== Exercise directions ==
The string "used" may appear in lines of the entries below. Report how many lines hold it, with only the number.

◆ ◆ ◆ ◆ ◆ ◆ ◆

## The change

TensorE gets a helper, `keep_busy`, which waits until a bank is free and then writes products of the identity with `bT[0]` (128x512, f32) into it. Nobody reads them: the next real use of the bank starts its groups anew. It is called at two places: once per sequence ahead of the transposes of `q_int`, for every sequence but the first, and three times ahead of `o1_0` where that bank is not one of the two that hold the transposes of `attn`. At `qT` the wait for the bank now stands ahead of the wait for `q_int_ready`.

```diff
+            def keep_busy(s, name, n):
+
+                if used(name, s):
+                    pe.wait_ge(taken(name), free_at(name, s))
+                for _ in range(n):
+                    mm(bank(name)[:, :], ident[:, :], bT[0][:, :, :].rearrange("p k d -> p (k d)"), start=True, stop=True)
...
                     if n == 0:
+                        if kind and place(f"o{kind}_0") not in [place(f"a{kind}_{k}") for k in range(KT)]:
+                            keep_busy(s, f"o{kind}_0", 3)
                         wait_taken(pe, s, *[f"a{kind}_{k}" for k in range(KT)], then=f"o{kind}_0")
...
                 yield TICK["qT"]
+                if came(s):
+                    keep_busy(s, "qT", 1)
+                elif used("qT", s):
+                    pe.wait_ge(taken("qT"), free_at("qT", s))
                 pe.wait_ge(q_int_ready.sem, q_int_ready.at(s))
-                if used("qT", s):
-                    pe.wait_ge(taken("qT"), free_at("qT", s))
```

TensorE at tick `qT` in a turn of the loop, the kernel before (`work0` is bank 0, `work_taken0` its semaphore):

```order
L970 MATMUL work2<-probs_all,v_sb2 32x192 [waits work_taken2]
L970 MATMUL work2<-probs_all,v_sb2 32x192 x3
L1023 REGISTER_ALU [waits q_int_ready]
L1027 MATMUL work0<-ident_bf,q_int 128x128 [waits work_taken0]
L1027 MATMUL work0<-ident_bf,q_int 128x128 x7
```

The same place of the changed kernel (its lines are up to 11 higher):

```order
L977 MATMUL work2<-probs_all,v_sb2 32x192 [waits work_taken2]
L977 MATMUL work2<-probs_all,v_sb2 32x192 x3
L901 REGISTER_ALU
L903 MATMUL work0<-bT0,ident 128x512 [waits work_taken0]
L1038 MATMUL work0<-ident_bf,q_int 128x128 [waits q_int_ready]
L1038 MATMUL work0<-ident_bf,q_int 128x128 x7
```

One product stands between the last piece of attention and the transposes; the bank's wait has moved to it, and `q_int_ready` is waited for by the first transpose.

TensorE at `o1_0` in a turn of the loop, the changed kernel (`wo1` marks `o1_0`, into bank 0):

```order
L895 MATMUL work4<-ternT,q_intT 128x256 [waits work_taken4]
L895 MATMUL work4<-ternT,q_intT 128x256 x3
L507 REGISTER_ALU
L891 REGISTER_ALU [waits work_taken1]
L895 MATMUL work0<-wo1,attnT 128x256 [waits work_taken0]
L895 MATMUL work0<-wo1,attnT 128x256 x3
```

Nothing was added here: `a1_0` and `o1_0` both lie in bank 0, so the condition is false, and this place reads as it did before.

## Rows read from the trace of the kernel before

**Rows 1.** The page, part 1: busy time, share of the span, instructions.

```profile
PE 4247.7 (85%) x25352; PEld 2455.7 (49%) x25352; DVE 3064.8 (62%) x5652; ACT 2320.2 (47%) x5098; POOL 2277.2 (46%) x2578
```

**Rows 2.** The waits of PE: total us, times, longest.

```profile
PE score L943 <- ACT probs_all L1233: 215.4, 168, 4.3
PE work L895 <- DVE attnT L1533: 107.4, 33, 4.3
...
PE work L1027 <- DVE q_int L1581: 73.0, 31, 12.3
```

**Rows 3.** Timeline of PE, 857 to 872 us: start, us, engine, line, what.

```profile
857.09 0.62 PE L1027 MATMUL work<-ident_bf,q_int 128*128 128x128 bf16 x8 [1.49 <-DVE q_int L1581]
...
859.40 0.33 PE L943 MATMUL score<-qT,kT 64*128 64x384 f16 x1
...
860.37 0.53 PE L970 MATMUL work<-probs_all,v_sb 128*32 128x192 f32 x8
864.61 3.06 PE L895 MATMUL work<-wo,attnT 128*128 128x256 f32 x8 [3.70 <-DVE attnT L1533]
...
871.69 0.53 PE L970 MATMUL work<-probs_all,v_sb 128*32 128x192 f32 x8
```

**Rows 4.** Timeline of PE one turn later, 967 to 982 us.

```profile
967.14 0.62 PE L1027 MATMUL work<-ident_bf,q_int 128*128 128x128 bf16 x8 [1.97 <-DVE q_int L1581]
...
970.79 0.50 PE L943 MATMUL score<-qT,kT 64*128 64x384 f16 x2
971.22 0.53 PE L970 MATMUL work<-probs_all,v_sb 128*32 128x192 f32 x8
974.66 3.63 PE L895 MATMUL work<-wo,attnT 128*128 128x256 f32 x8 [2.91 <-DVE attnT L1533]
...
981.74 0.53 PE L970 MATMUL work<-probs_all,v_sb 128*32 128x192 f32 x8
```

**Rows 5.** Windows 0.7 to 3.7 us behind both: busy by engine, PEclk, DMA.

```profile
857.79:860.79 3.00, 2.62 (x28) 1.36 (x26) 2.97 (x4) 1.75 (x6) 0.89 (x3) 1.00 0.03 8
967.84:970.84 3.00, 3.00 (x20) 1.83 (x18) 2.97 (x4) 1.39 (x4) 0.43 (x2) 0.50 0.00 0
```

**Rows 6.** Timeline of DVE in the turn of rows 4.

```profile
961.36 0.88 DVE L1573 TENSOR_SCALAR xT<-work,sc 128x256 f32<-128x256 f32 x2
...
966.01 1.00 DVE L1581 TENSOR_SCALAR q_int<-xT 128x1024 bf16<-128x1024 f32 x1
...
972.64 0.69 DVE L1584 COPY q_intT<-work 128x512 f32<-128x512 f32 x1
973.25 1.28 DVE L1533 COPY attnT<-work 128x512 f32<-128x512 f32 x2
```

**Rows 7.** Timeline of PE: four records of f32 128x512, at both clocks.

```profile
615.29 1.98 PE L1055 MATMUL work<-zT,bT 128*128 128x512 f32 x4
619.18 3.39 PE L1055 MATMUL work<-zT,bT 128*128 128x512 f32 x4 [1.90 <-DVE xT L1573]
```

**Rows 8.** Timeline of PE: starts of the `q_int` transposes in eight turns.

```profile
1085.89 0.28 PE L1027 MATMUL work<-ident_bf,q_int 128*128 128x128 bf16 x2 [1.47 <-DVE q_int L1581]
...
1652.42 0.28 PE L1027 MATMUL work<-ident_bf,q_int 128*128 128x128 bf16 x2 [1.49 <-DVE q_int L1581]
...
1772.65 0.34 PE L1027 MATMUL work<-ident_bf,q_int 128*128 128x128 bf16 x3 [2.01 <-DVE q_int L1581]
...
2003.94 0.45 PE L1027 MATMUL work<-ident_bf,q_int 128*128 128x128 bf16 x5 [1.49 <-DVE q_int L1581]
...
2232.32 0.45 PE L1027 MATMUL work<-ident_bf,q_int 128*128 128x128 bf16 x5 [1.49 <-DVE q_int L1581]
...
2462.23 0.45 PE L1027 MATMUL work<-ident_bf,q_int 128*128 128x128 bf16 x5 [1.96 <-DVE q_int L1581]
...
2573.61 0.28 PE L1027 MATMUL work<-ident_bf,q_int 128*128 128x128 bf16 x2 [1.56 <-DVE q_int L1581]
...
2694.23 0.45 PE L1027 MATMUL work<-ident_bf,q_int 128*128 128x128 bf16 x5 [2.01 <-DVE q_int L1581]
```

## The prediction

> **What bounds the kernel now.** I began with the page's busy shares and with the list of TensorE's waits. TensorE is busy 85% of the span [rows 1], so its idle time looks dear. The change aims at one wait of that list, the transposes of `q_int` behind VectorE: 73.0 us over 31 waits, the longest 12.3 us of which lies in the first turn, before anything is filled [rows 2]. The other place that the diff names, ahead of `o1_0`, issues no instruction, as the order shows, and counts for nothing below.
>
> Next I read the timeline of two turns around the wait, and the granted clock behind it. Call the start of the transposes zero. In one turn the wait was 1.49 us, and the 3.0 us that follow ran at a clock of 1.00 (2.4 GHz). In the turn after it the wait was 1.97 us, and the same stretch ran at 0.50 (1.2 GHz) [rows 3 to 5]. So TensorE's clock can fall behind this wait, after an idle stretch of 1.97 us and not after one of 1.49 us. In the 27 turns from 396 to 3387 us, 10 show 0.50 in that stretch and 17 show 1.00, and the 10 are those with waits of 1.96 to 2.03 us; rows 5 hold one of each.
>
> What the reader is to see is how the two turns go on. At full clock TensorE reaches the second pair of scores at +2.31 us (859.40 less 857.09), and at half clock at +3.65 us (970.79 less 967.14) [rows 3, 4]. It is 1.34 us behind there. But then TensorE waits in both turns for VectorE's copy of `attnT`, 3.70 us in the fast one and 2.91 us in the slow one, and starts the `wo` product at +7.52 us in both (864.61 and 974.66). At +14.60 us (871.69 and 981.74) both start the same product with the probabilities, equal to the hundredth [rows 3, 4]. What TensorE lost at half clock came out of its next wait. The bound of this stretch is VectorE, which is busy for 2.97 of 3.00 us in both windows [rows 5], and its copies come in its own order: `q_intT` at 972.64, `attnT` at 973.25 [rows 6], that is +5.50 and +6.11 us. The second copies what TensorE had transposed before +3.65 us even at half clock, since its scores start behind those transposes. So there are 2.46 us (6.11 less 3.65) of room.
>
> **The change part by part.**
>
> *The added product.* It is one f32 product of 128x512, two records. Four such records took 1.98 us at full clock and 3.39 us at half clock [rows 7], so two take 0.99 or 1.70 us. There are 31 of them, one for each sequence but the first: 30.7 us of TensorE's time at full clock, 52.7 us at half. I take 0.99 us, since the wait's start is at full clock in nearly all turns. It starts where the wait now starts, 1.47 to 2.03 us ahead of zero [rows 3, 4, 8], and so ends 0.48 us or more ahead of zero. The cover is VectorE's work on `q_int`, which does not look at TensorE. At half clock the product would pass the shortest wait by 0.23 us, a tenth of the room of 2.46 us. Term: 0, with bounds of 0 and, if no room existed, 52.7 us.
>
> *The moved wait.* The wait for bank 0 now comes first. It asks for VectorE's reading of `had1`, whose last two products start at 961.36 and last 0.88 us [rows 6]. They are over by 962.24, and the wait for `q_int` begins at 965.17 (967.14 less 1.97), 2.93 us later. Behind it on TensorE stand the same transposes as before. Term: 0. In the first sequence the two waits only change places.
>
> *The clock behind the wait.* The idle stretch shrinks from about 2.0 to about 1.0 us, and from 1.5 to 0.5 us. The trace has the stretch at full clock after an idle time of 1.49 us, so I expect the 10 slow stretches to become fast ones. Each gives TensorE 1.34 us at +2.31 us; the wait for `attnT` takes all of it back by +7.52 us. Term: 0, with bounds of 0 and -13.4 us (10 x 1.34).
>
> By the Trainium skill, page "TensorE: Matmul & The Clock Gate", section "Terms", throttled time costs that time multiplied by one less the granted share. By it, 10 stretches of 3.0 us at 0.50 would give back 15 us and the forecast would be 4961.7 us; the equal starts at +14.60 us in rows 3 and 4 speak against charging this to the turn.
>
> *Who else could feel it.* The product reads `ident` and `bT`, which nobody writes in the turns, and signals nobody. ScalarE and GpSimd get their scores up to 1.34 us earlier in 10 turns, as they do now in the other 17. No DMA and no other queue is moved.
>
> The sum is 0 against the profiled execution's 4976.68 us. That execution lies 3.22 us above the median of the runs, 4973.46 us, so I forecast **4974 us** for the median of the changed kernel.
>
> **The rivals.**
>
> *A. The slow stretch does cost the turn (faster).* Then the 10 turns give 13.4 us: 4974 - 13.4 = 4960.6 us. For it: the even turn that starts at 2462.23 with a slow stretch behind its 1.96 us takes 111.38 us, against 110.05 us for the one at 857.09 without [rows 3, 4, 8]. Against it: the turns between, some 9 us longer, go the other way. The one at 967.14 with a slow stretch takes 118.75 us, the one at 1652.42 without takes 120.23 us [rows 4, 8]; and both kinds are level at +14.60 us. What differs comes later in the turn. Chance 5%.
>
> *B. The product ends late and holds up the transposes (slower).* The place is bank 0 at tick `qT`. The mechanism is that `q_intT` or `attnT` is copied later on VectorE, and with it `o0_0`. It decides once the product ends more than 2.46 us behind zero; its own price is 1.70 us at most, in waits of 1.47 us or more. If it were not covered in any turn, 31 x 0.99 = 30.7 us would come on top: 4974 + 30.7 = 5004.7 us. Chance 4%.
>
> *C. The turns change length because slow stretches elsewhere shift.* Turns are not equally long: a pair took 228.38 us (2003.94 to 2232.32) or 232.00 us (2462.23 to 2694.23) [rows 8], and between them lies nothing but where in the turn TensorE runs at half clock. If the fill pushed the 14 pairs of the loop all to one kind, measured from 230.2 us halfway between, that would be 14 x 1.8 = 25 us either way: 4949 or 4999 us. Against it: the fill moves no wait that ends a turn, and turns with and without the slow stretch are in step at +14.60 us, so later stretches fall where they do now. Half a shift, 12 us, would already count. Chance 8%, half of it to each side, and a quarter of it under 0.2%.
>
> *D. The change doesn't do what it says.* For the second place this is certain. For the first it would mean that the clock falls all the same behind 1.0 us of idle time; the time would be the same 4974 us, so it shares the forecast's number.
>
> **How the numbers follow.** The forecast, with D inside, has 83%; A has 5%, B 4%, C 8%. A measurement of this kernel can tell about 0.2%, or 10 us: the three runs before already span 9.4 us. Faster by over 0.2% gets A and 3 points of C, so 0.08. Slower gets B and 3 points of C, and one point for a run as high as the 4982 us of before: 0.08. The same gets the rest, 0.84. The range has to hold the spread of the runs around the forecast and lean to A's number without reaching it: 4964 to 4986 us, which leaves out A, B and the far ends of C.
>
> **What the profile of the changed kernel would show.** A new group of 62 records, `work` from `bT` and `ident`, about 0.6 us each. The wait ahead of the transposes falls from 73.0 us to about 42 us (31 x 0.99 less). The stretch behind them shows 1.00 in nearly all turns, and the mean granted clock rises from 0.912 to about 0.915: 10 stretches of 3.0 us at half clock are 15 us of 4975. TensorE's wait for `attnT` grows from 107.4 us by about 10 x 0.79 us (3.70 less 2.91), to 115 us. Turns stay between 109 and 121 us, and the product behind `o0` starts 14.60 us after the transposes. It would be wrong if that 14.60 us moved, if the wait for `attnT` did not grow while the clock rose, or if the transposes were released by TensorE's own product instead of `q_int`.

◆ ◆ ◆ ◆ ◆ ◆ ◆

== Response to the task ==
3